▶ **Problem**
Word-for-word transcription is needed for all of the entries.

▶ **Listed records**

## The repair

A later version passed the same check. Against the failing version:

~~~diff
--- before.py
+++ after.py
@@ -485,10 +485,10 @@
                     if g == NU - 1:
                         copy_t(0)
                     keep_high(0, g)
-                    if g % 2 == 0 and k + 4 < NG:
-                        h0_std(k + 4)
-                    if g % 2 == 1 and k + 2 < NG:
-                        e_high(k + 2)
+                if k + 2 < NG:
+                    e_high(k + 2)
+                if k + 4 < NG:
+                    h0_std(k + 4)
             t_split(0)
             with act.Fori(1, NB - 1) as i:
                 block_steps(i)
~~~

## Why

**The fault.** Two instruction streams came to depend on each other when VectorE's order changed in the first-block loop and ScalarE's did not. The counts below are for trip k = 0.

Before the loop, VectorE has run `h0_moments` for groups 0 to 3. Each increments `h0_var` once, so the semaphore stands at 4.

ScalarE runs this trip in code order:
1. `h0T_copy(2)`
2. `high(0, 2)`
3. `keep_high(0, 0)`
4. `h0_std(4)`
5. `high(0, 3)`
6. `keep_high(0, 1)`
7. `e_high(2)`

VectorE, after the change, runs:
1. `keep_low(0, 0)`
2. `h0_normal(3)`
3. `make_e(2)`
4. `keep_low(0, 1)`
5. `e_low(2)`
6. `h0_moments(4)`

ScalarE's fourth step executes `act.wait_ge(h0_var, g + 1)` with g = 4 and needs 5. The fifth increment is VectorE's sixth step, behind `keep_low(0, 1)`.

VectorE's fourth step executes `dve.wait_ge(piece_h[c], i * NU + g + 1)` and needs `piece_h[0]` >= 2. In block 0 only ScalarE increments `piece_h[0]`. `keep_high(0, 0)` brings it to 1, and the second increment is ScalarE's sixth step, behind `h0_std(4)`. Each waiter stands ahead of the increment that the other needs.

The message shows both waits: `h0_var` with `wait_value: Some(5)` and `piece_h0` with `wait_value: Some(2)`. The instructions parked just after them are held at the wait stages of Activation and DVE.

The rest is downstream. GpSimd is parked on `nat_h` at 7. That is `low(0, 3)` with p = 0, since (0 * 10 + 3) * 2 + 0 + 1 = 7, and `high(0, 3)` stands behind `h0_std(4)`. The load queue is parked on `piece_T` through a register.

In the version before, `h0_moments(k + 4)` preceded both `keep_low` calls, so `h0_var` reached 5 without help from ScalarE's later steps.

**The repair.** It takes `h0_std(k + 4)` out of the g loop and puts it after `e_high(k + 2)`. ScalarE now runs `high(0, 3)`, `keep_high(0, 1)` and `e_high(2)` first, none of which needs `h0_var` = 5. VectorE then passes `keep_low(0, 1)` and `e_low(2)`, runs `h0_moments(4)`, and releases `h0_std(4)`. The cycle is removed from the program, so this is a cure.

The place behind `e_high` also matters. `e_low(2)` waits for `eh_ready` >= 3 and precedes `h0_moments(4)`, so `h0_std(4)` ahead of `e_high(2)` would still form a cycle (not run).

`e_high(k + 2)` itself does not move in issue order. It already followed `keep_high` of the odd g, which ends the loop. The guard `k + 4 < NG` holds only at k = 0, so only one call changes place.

▶ **Answer for this exercise**
## The repair

A later version passed the same check. Against the failing version:

~~~diff
--- before.py
+++ after.py
@@ -485,10 +485,10 @@
                     if g == NU - 1:
                         copy_t(0)
                     keep_high(0, g)
-                    if g % 2 == 0 and k + 4 < NG:
-                        h0_std(k + 4)
-                    if g % 2 == 1 and k + 2 < NG:
-                        e_high(k + 2)
+                if k + 2 < NG:
+                    e_high(k + 2)
+                if k + 4 < NG:
+                    h0_std(k + 4)
             t_split(0)
             with act.Fori(1, NB - 1) as i:
                 block_steps(i)
~~~

## Why

**The fault.** Two instruction streams came to depend on each other when VectorE's order changed in the first-block loop and ScalarE's did not. The counts below are for trip k = 0.

Before the loop, VectorE has run `h0_moments` for groups 0 to 3. Each increments `h0_var` once, so the semaphore stands at 4.

ScalarE runs this trip in code order:
1. `h0T_copy(2)`
2. `high(0, 2)`
3. `keep_high(0, 0)`
4. `h0_std(4)`
5. `high(0, 3)`
6. `keep_high(0, 1)`
7. `e_high(2)`

VectorE, after the change, runs:
1. `keep_low(0, 0)`
2. `h0_normal(3)`
3. `make_e(2)`
4. `keep_low(0, 1)`
5. `e_low(2)`
6. `h0_moments(4)`

ScalarE's fourth step executes `act.wait_ge(h0_var, g + 1)` with g = 4 and needs 5. The fifth increment is VectorE's sixth step, behind `keep_low(0, 1)`.

VectorE's fourth step executes `dve.wait_ge(piece_h[c], i * NU + g + 1)` and needs `piece_h[0]` >= 2. In block 0 only ScalarE increments `piece_h[0]`. `keep_high(0, 0)` brings it to 1, and the second increment is ScalarE's sixth step, behind `h0_std(4)`. Each waiter stands ahead of the increment that the other needs.

The message shows both waits: `h0_var` with `wait_value: Some(5)` and `piece_h0` with `wait_value: Some(2)`. The instructions parked just after them are held at the wait stages of Activation and DVE.

The rest is downstream. GpSimd is parked on `nat_h` at 7. That is `low(0, 3)` with p = 0, since (0 * 10 + 3) * 2 + 0 + 1 = 7, and `high(0, 3)` stands behind `h0_std(4)`. The load queue is parked on `piece_T` through a register.

In the version before, `h0_moments(k + 4)` preceded both `keep_low` calls, so `h0_var` reached 5 without help from ScalarE's later steps.

**The repair.** It takes `h0_std(k + 4)` out of the g loop and puts it after `e_high(k + 2)`. ScalarE now runs `high(0, 3)`, `keep_high(0, 1)` and `e_high(2)` first, none of which needs `h0_var` = 5. VectorE then passes `keep_low(0, 1)` and `e_low(2)`, runs `h0_moments(4)`, and releases `h0_std(4)`. The cycle is removed from the program, so this is a cure.

The place behind `e_high` also matters. `e_low(2)` waits for `eh_ready` >= 3 and precedes `h0_moments(4)`, so `h0_std(4)` ahead of `e_high(2)` would still form a cycle (not run).

`e_high(k + 2)` itself does not move in issue order. It already followed `keep_high` of the odd g, which ends the loop. The guard `k + 4 < NG` holds only at k = 0, so only one call changes place.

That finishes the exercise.